**Exercise directions:**
Begin at the line containing "1. Hunks in order." in the entries below and end at the line containing "of the state matmuls."; transcribe that range exactly and nothing outside it.

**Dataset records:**
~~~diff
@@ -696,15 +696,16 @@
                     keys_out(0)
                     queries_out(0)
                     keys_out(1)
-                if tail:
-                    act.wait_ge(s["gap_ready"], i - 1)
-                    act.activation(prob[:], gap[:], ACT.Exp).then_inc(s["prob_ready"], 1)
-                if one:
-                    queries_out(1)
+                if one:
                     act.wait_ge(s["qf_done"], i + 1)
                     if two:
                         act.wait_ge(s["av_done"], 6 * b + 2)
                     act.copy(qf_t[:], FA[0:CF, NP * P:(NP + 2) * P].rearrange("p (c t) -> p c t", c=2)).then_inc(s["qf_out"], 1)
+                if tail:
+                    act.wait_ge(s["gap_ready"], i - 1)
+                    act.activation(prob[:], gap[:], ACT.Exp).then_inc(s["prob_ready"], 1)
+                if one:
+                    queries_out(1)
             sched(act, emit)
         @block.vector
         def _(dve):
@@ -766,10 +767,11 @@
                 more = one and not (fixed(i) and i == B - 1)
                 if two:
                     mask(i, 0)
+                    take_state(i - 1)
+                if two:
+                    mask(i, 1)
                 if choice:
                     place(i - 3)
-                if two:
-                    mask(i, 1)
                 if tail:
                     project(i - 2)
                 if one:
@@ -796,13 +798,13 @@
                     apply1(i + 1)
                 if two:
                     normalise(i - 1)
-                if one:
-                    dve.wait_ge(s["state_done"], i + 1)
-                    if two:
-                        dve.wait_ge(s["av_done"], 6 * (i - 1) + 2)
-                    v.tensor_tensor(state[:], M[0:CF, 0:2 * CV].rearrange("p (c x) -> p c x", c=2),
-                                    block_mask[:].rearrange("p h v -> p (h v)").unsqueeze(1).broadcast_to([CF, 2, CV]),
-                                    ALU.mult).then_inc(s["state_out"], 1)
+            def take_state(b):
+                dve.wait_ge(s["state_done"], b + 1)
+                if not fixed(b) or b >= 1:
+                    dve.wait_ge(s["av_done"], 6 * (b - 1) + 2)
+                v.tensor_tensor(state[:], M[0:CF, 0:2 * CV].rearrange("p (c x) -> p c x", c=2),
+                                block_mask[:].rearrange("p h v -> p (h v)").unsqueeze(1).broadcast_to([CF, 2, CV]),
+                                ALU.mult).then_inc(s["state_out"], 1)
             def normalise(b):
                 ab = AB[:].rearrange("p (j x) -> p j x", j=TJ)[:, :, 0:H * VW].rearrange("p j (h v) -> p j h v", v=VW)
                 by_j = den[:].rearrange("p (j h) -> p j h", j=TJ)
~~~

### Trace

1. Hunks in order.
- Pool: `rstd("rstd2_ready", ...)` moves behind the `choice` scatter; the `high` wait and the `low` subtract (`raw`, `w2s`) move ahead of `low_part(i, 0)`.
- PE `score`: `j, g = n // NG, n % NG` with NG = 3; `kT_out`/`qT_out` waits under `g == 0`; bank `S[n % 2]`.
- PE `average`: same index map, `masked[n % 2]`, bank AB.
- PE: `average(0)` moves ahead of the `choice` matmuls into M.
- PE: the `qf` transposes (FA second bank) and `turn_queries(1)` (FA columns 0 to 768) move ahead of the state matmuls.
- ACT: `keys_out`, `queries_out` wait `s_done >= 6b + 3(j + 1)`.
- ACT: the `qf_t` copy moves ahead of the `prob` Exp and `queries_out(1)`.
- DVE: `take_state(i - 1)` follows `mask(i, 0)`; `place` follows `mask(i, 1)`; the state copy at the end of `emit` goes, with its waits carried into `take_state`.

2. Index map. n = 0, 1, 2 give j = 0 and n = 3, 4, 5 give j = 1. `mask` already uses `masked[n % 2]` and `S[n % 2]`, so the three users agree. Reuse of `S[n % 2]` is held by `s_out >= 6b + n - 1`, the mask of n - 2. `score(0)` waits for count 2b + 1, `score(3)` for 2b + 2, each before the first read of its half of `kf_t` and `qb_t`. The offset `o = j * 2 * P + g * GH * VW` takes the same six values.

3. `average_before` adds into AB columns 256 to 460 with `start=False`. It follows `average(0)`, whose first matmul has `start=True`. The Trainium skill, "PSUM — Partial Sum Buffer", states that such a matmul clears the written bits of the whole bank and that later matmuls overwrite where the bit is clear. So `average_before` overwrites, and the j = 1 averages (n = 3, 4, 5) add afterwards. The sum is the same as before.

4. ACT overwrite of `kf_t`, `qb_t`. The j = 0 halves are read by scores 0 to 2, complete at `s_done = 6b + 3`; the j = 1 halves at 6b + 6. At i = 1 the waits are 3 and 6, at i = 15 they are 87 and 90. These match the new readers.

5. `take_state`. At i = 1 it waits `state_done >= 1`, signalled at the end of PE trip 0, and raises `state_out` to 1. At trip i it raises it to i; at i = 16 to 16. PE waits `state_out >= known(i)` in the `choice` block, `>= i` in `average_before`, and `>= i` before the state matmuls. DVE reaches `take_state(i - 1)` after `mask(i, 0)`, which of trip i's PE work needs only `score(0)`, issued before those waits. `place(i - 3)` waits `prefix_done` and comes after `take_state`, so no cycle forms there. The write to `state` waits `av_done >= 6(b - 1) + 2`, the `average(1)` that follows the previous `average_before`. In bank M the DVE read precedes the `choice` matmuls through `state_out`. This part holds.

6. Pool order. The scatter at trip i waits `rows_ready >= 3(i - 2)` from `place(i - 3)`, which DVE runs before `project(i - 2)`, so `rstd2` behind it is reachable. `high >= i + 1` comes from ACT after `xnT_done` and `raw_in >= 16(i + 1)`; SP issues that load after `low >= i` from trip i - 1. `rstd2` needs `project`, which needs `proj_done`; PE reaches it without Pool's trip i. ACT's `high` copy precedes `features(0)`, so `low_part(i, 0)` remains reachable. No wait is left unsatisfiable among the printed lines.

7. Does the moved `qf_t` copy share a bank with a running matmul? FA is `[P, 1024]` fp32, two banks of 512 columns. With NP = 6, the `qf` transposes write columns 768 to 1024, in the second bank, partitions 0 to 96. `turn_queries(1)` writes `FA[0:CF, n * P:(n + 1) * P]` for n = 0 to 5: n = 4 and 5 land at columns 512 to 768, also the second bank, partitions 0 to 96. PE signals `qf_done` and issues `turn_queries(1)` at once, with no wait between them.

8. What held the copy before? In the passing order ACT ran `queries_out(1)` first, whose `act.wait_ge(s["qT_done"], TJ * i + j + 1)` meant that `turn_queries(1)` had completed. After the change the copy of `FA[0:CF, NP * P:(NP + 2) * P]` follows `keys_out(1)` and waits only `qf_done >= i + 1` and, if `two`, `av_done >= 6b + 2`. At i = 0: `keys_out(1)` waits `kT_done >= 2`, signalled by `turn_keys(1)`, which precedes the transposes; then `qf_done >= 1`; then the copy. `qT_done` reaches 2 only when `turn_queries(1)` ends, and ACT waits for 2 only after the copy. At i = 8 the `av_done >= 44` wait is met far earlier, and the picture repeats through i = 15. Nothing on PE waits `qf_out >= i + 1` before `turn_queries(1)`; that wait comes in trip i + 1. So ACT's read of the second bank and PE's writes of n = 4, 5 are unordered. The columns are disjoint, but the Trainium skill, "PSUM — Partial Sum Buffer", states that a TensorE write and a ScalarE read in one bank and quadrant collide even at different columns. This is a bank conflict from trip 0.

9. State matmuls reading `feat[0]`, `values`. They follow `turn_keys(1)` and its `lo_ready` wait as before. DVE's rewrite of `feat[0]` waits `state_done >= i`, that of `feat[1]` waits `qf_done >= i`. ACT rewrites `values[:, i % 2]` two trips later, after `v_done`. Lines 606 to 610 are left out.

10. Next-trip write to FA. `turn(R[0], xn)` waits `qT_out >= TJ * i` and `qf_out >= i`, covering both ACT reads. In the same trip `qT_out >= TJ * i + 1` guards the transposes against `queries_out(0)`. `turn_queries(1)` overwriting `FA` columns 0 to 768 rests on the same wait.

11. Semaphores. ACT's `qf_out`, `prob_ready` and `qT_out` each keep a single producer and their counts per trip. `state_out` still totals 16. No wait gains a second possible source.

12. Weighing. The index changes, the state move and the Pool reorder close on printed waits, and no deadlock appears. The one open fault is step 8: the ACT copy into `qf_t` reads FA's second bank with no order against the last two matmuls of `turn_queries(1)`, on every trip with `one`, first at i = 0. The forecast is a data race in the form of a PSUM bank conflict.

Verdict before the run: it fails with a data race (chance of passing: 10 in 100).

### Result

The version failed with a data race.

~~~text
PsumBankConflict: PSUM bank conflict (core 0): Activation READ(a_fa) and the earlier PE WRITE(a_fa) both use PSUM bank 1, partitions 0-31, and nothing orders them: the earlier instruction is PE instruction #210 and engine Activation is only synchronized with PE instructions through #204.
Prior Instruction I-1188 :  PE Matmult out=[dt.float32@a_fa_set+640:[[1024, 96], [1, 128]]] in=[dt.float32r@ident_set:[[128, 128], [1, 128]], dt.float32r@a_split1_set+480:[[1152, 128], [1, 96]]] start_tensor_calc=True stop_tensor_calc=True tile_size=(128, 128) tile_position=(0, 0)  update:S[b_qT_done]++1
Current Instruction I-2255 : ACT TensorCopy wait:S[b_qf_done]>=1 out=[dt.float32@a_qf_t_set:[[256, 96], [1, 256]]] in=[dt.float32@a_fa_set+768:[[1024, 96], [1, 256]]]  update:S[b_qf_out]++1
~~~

**Exercise output:**
1. Hunks in order.
- Pool: `rstd("rstd2_ready", ...)` moves behind the `choice` scatter; the `high` wait and the `low` subtract (`raw`, `w2s`) move ahead of `low_part(i, 0)`.
- PE `score`: `j, g = n // NG, n % NG` with NG = 3; `kT_out`/`qT_out` waits under `g == 0`; bank `S[n % 2]`.
- PE `average`: same index map, `masked[n % 2]`, bank AB.
- PE: `average(0)` moves ahead of the `choice` matmuls into M.
- PE: the `qf` transposes (FA second bank) and `turn_queries(1)` (FA columns 0 to 768) move ahead of the state matmuls.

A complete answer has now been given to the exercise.